Save the Microarthropods! Rethinking Tillage and Rotovating

We’ve gone from tillage-happy to tillage-doubtful.  We learned some things about tillage at the December 2011 Acres USA conference that really resonated with us, so we’re reconsidering our plowing down cover crop strategy in order to nurture a key part of the soil food web…

Rotovating in late August 2011

Up to now, our strategy for improving our sandy soil’s fertility involved growing massive cover crops to maturity and then plowing them down every spring and fall.  The “plowing down” involved using our rotovator (a very wide garden tiller) to incorporate most of the plant tissue into the topsoil so it could stimulate soil biology and eventually break down into organic matter.  At the Acres conference, we got confirmation from several speakers that this was the best method for improving soil’s biological fertility, especially if the plants are mature and lignified (more brown than green).  It felt great to hear this because it fit exactly with our plan!  Then we heard Jill Clapperton speak.  She was the rhizosphere ecologist for Canada’s agriculture department, and her research really compelled us to reconsider tilling so often.  Here’s why:

Lots of Tillage Hurts the Soil Animals in Middle of Food Web

Soil Food Web

The bottom of a very simplified version of the soil food web starts with bacteria and fungi, which are the primary digesters.  The middle group is the small animals, and they eat everything!  They prey on each other, bacteria and fungi, and plant residue.  This group consists of microarthropods (mites), earthworms, nematodes, enchytraeids, and some protozoa.  The top of the simplified food web is the larger animals that live on the soil surface like springtails, beetles, and even mammals like field mice.
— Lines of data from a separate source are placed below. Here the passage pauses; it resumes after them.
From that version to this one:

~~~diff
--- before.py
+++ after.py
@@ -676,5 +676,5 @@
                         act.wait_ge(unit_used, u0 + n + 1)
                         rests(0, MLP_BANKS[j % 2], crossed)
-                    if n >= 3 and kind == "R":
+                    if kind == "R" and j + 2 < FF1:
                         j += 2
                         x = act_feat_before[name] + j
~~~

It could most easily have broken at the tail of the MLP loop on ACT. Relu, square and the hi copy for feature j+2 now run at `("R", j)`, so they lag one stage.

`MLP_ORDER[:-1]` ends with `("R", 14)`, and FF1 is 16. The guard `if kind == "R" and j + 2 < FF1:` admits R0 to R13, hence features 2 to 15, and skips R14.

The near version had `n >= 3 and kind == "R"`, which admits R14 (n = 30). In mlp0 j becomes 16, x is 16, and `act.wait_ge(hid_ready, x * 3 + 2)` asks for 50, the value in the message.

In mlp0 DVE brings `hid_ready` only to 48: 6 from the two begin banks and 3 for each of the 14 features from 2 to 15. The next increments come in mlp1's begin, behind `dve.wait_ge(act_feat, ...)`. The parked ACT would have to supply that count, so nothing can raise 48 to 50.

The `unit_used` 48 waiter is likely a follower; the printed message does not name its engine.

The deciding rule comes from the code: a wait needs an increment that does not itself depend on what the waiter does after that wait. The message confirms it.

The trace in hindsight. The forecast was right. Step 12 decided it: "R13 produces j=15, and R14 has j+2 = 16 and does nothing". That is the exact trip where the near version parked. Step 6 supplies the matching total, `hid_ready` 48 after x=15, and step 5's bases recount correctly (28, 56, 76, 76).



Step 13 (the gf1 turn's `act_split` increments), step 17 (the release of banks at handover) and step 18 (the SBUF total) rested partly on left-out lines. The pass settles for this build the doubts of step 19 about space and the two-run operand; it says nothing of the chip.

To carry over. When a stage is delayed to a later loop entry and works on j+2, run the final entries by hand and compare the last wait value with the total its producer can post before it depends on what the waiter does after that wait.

Clapperton talked about long-term research results that showed some of the small animals in the middle of the food web disappearing after five years of tillage.  She said most of the small animals, especially the microarthropods, make their homes in the top few inches of the soil, and when tillage repeatedly destroys their infrastructure, the animals just leave.  The microarthropods cannot live in such an unstable environment.

Plants pick up and assimilate nutrients that have gone through soil’s biological system much better than nutrients from fertilizer.  For this reason, it behooves us as farmers with the goal of growing top quality grass to nurture the soil’s biology as much as we can.  We’d love to have the microarthropods on our farm just because they’re pretty amazing animals, but more than that, they are a very essential part of a vibrant soil food web.

Microarthropods are Voracious Predators

Macromite's Blog selection of soil mites, springtails, and Parajapyx. http://macromite.wordpress.com/2009/04/29/a-menagerie-of-microarthropods/

The animals in the middle of the food web are soil’s predators and recyclers.  This video shows two soil mites battling over a juicy springtail.  If we saw large, familiar animals trying to rip apart another animal like this on a regular basis, we’d probably have a whole different view of nature!  But violent predation like this happens all the time in the soil, and the soil’s health, and therefore the nutritious quality of our food, depends on it.  Here’s how:

The microarthropods chew up bacteria and fungi, poop them out, and regenerate the whole food web cycle in a very positive way around plant roots.  Without the good, natural predation check, the bacteria and fungi proliferate too much and start competing with plants for nutrients that plants need to grow and thrive.  Soil bacteria and fungi will beat out plants every time for nutrients if they’re allowed to do so.  Therefore, predators like microarthropods are essential for healthy, vibrant plants.

Microarthropods Stimulate the Soil Food Web

The microarthropods also help out bacterial and fungi.  They eat everything, including each other and larger pieces of plant residue.  Everything they eat is pooped out in new, much smaller particle sizes that are now accessible to bacteria and fungi for food.  This stimulates the bacteria and fungi to multiply at a good rate, in turn feeding the whole system.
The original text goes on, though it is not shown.